Proof of the expression of upper incomplete gamma function as an finite summation. I am trying the proof the one of the finite summation expression of the incomplete upper Gamma function
$$ \Gamma(m,x) = \int_{x}^\infty v^{m-1}e^{-v}dv$$
So, using the equality (also given in Tab. of. Int. [3.351.2])
$$\int_{u}^{\infty} x^{n}e^{-\mu x}dx = e^{-\mu u} \sum_{k=0}^{n} \frac {n!}{k!} \frac{u^k}{\mu^{n-k+1}} $$
I can also express the gamma function in terms of a finite summation.
So, I'll be so glad if you help me to prove the equality given just above.

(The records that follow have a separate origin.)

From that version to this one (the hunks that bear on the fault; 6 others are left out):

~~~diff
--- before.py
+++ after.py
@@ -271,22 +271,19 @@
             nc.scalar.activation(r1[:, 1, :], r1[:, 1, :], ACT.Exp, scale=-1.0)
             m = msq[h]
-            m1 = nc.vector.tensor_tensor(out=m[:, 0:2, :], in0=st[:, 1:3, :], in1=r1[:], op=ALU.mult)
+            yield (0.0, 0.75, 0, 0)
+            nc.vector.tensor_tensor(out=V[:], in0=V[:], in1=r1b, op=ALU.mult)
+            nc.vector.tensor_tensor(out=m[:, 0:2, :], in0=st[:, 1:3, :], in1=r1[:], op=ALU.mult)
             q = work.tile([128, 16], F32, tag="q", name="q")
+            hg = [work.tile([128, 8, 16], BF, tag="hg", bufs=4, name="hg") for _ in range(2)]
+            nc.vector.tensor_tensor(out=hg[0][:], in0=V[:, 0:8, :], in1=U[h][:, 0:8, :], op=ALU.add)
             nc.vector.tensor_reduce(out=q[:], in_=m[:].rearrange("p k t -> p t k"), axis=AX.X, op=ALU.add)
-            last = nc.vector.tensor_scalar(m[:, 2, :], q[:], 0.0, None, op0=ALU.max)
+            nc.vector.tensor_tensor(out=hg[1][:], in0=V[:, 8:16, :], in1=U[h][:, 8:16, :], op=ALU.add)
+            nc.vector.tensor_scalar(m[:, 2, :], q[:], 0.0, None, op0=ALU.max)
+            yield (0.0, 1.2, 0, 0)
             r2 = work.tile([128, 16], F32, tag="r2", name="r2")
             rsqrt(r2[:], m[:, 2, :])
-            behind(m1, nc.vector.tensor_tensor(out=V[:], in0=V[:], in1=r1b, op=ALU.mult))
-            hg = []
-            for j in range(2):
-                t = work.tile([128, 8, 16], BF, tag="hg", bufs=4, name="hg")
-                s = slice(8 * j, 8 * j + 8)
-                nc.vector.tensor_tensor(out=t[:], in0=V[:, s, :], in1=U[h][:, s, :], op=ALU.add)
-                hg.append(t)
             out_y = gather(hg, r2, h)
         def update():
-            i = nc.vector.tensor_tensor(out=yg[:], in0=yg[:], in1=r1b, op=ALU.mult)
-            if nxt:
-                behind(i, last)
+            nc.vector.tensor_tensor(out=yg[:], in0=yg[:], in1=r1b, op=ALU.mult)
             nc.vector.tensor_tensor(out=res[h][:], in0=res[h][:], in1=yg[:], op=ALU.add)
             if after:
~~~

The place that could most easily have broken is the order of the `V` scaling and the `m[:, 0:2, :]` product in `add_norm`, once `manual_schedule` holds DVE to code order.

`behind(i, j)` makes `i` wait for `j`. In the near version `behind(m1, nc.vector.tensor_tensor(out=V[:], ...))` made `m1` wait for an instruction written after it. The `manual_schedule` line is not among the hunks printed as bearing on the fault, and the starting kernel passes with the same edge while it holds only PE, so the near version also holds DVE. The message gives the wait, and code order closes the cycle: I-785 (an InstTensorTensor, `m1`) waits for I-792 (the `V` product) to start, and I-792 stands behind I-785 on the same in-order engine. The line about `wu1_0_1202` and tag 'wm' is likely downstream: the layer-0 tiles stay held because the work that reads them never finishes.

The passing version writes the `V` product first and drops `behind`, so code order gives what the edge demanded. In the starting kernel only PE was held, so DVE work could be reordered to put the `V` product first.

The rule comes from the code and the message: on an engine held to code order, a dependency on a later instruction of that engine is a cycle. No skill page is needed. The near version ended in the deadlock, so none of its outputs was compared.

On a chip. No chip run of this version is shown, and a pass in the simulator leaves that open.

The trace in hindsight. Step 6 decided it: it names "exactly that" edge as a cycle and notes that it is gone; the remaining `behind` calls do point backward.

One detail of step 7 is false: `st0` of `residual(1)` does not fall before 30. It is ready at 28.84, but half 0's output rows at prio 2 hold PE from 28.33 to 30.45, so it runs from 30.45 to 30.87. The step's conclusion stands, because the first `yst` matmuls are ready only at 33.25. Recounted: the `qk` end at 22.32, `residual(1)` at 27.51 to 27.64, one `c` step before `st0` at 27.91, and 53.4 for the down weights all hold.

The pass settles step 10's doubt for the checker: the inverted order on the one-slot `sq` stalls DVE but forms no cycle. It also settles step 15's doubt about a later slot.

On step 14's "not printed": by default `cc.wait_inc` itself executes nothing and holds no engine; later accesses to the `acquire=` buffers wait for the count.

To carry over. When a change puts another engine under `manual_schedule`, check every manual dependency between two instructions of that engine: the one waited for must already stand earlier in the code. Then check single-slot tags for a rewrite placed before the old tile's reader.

 A: $$\int_{u}^{+\infty}x^{n}e^{-\mu x}dx\stackrel{x=t+u}{=}e^{-\mu u}\int_{0}^{+\infty}\left(t+u\right)^{n}e^{-\mu t}dt$$ $$\stackrel{\mathrm{Bin}}{=}e^{-\mu u}\sum_{k=0}^{n}\dbinom{n}{k}u^{k}\int_{0}^{+\infty}t^{n-k}e^{-\mu t}dt\stackrel{t=v/\mu}{=}e^{-\mu u}\sum_{k=0}^{n}\dbinom{n}{k}\frac{u^{k}}{\mu^{n-k+1}}\int_{0}^{+\infty}v^{n-k}e^{-v}dt$$ $$=\color{red}{e^{-\mu u}\sum_{k=0}^{n}\frac{n!}{k!}\frac{u^{k}}{\mu^{n-k+1}}}$$
A: Here is a sketch of a simple approach.  Write
$$ f(u) = e^{\mu u} \int_u^\infty x^n e^{-\mu x} dx $$
Differentiating with respect to $u$ gives, by the product rule and the fundamental theorem of calculus,
$$ f'(u) = \mu e^{\mu u} \int_u^\infty x^n e^{-\mu x} dx - e^{\mu u} u^n e^{-\mu u} = \mu f(u) - u^n $$
This can be used as a recursion relation:
$$ f^{(2)}(u) = \mu^2 f(u) - \mu n u^{n-1} - u^n $$
$$ f^{(3)}(u) = ... $$
If you take the Taylor series
$$ \sum_k \frac{f^{(k)}(0) u^k}{k!} $$
and plug in the fact that $f(0)=\frac{n!}{\mu^{n+1}}$ then you basically get the desired result above.  When $k>n$, then there will always be one of the terms that originally was $u^n$ but has received $n$ derivatives, so it will not vanish when you plug in $u=0$, and it will cancel with the term containing $f(0)$, which is why the series terminates.